こんにちは。
もりおか社会保険労務士事務所、社会保険労務士の川熊です。
雇用保険の対象となる従業員を初めて雇い入れた事業所では、雇用保険適用事業所設置届を管轄のハローワークへ提出する必要があります。
会社を設立して初めて従業員を採用したときは、雇用保険適用事業所設置届だけを提出すればよいわけではありません。
原則として、先に労働保険の保険関係成立届を提出して労働保険番号を取得し、その後に雇用保険適用事業所設置届と従業員の雇用保険被保険者資格取得届を進めます。
初めての採用では、労働基準監督署とハローワークの両方が関係するため、どの書類をどの順番で提出するのか迷いやすいところです。
特に、会社の設立日と雇用保険上の設置日を同じものと考えてしまったり、保険関係成立届を出さないままハローワークへ行ったりするケースは、初めて手続きをする事業主には起こりやすいポイントです。
この記事では、提出期限や提出先、必要書類、書き方、電子申請まで、事業主や人事労務担当者が実際に手続きを進められるよう順番に整理します。
- 雇用保険適用事業所設置届が必要になるタイミング
- 提出期限と管轄ハローワークへの提出方法
- 保険関係成立届から資格取得届までの手続きの順番
- 設置届の書き方と法人・個人事業主の必要書類

雇用保険適用事業所設置届とは
雇用保険適用事業所設置届は、事業所が新たに雇用保険の適用事業所となったことをハローワークへ届け出るための書類です。
名称だけを見ると「会社を設立したときに出す書類」のようにも見えますが、実務では会社設立そのものではなく、雇用保険の適用関係が生じたかどうかを確認することが重要です。

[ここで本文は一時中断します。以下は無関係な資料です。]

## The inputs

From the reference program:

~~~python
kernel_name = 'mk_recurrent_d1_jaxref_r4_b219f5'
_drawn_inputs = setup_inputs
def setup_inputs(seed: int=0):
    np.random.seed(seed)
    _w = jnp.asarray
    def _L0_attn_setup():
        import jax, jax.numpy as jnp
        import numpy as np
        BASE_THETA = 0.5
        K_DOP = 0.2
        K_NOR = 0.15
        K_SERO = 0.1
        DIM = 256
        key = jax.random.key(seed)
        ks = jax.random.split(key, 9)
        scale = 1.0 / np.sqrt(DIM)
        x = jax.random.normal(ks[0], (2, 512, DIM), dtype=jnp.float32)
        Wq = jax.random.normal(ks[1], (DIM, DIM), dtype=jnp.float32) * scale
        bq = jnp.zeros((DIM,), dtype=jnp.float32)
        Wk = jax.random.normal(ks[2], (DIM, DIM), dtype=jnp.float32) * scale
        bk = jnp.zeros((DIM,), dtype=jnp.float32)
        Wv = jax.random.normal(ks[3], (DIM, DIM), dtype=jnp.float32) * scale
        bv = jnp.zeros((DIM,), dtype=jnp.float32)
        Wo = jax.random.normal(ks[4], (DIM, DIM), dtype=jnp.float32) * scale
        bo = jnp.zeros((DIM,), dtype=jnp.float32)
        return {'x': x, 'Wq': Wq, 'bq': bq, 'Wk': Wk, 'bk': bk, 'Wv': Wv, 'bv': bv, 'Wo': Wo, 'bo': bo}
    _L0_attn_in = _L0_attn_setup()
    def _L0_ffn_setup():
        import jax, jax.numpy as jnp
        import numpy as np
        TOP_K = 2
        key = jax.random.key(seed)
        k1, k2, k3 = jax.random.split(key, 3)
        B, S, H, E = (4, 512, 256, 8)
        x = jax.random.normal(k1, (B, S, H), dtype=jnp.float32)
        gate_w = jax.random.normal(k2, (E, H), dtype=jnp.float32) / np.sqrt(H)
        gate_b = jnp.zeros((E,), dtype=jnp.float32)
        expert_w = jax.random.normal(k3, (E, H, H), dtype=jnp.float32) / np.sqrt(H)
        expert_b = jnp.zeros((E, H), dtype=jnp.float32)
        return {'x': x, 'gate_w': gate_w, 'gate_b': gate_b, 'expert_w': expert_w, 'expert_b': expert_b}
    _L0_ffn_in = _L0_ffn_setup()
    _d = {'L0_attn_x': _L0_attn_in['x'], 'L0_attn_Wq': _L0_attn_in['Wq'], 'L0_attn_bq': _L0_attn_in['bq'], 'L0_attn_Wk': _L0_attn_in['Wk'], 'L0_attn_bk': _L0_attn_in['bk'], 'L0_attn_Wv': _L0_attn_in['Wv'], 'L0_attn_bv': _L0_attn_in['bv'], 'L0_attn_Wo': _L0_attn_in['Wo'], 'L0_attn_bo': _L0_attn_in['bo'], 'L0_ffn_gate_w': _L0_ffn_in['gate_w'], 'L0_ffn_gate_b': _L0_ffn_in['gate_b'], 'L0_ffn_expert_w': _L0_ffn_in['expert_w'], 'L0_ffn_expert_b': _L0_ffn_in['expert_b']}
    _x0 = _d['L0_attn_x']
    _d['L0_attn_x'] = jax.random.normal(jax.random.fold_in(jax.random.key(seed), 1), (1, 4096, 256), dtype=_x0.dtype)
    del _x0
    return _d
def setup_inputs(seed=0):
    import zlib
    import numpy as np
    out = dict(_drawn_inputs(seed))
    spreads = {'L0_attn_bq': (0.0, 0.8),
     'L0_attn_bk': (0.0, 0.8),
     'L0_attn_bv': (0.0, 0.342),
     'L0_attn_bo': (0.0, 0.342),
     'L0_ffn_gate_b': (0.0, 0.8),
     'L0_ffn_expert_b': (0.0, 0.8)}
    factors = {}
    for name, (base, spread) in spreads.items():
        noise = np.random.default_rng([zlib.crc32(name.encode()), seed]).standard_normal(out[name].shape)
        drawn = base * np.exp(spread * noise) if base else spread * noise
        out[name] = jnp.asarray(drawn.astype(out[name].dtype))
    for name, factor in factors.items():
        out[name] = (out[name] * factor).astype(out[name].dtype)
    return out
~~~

まずは、どのような事業所で届出が必要になるのか、対象となる従業員の条件、提出期限や提出方法から確認していきます。
提出が必要になる事業所と対象者
雇用保険適用事業所設置届が必要になる基本的な場面は、 雇用保険の被保険者となる従業員を初めて雇い入れたとき です。

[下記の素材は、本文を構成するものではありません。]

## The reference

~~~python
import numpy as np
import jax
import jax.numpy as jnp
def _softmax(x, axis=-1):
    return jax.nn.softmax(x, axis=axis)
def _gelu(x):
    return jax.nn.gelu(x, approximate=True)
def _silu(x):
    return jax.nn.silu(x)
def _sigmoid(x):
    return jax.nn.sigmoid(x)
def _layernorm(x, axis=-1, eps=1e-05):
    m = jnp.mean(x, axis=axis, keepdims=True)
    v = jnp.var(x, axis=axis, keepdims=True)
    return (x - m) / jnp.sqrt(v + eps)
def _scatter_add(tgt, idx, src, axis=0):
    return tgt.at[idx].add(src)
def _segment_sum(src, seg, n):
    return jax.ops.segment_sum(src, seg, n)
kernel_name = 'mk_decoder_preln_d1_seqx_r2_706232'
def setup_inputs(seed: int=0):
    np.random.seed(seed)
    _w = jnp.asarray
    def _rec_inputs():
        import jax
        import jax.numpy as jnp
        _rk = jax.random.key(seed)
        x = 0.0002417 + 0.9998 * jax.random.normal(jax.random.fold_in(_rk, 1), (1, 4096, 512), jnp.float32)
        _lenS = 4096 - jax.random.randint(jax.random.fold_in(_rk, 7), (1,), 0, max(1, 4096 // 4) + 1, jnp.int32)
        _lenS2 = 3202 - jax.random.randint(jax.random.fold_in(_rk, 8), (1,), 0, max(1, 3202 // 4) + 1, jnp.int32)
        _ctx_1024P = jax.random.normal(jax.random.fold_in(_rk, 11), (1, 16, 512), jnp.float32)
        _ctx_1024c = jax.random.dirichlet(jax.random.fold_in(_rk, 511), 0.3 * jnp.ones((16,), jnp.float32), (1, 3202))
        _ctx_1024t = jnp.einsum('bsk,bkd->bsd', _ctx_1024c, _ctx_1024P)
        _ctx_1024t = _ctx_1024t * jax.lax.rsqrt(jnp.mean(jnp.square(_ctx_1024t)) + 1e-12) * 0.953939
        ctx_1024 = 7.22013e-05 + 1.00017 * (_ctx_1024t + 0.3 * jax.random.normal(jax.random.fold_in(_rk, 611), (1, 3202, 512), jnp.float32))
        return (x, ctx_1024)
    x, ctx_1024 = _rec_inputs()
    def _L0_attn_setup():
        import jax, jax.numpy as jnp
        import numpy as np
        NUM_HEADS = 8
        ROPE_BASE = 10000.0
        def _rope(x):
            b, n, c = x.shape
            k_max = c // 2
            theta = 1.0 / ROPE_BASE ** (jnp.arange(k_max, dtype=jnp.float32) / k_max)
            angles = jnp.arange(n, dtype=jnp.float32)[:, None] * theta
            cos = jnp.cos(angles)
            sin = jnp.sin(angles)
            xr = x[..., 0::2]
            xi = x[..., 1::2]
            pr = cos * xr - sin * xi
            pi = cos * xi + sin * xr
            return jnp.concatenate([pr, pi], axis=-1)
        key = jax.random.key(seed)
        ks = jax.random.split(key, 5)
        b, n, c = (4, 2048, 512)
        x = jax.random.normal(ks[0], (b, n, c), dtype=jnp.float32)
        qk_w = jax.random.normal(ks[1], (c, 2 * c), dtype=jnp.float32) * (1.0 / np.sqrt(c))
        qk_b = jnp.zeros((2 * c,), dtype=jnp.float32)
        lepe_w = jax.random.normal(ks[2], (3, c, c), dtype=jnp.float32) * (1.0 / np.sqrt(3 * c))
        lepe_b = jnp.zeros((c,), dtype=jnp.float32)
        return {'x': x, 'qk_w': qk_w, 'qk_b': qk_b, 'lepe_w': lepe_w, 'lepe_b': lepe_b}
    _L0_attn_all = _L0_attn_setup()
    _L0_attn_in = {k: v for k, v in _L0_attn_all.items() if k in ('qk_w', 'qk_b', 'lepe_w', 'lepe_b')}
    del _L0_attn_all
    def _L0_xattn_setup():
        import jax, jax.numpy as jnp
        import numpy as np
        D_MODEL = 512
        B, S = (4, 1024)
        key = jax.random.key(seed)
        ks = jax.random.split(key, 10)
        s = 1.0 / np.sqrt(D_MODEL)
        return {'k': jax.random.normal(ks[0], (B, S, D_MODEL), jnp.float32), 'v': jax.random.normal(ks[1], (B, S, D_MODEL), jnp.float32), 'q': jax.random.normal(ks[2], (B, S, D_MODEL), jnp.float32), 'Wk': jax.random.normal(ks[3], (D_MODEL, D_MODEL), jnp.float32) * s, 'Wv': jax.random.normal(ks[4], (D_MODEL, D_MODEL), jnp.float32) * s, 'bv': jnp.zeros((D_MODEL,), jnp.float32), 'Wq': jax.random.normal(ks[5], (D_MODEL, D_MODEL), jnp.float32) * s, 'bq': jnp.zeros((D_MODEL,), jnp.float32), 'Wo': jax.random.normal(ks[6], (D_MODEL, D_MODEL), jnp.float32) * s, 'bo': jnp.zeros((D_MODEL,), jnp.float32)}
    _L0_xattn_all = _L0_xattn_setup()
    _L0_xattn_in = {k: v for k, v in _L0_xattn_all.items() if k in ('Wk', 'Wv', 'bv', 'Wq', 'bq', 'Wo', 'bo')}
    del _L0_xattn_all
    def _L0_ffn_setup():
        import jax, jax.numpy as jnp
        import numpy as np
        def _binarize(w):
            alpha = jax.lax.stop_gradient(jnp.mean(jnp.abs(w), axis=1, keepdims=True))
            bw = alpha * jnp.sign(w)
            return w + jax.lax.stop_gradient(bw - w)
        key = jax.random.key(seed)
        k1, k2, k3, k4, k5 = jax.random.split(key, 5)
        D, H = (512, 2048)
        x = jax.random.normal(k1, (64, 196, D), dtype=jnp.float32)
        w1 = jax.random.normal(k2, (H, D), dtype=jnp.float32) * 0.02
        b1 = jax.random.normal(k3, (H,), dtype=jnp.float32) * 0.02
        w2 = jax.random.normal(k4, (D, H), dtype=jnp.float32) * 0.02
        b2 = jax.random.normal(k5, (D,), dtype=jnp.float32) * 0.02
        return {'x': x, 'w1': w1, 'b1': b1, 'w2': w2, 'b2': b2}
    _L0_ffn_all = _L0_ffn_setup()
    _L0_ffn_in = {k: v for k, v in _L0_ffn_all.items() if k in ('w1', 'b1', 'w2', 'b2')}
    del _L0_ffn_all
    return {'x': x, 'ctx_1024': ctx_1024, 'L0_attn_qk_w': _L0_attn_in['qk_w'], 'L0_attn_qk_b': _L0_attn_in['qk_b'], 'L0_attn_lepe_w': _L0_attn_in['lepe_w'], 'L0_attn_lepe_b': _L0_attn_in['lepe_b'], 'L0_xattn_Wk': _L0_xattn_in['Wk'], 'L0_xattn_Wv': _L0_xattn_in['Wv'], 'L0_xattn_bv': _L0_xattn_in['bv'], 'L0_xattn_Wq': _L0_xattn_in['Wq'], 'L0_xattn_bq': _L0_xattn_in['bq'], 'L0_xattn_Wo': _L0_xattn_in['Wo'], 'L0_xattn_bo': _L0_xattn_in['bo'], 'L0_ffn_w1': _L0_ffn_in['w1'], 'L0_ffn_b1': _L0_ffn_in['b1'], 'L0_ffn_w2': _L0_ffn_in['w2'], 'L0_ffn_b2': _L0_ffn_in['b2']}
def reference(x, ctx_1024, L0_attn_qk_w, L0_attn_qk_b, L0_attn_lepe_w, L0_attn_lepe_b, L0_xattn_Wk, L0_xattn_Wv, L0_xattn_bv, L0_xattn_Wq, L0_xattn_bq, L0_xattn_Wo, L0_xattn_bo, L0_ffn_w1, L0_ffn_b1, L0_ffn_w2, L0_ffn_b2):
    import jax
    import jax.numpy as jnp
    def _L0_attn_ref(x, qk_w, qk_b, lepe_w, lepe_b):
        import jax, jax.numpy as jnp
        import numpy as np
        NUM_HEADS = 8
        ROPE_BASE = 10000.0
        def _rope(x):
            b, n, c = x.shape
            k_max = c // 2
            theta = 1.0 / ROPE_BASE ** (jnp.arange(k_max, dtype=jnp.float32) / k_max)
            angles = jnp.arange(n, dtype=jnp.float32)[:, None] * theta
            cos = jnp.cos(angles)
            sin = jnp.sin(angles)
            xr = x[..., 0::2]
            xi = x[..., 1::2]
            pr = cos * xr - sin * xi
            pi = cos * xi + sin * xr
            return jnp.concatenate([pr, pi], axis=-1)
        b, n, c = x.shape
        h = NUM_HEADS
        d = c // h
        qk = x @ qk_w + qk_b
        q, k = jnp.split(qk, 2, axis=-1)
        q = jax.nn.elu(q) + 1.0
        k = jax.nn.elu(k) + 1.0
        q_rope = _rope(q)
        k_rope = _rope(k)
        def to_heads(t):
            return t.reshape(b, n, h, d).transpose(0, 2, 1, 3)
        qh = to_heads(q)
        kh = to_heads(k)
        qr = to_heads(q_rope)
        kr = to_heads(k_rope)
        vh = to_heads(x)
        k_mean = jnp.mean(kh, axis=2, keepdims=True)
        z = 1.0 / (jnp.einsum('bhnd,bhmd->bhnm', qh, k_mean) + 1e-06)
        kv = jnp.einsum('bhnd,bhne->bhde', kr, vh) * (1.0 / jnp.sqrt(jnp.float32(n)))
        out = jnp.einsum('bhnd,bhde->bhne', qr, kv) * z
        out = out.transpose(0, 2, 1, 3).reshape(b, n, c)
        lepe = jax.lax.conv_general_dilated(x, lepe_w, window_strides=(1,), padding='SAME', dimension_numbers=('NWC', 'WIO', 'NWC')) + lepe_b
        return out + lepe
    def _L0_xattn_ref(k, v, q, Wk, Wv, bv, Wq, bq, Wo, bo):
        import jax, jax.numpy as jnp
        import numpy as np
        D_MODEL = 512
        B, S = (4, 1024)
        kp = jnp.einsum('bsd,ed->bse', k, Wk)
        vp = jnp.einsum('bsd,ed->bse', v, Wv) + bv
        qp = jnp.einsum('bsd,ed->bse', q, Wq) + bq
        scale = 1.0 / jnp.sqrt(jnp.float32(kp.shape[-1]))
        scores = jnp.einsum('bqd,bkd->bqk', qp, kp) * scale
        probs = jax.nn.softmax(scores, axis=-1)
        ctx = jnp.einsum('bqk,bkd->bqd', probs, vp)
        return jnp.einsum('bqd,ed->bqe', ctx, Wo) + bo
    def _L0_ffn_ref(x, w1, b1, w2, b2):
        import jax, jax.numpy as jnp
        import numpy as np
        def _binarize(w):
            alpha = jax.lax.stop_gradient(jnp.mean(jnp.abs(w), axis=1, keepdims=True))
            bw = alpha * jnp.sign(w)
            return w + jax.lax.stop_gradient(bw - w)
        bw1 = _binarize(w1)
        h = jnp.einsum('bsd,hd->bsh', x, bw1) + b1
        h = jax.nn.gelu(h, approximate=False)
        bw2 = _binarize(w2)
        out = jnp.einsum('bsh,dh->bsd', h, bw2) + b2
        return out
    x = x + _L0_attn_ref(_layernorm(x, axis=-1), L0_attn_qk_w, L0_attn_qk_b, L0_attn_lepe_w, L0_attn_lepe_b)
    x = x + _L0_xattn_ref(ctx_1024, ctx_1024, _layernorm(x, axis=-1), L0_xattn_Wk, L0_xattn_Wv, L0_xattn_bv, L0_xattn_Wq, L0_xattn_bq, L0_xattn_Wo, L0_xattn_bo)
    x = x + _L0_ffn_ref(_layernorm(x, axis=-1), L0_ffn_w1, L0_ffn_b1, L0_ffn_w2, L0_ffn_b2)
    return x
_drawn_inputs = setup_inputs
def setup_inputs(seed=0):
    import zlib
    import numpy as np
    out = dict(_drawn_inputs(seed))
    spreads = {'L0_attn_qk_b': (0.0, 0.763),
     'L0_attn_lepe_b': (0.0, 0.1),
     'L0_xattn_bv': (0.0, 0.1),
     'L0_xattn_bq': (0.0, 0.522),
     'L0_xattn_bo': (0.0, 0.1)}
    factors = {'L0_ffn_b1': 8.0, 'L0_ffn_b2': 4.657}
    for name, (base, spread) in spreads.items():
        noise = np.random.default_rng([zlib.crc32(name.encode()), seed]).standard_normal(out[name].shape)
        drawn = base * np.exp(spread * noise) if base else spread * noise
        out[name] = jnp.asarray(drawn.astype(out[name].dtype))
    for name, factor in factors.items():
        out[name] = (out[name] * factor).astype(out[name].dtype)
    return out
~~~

法人を設立しただけで自動的に雇用保険適用事業所になるというよりも、実務では雇用保険の対象となる従業員を採用したことによって、雇用保険関係の手続きが必要になると考えると分かりやすいでしょう。
たとえば、株式会社を設立したものの、最初の数か月は代表取締役だけで事業を行っていた会社を考えてみます。
この時点では、代表取締役本人が原則として雇用保険の被保険者になるわけではありません。
その後、初めて正社員を1人採用し、その従業員が雇用保険の加入要件を満たした場合に、事業所としての雇用保険手続きが必要になります。
このときに行うのが、雇用保険適用事業所設置届と、その従業員本人についての雇用保険被保険者資格取得届です。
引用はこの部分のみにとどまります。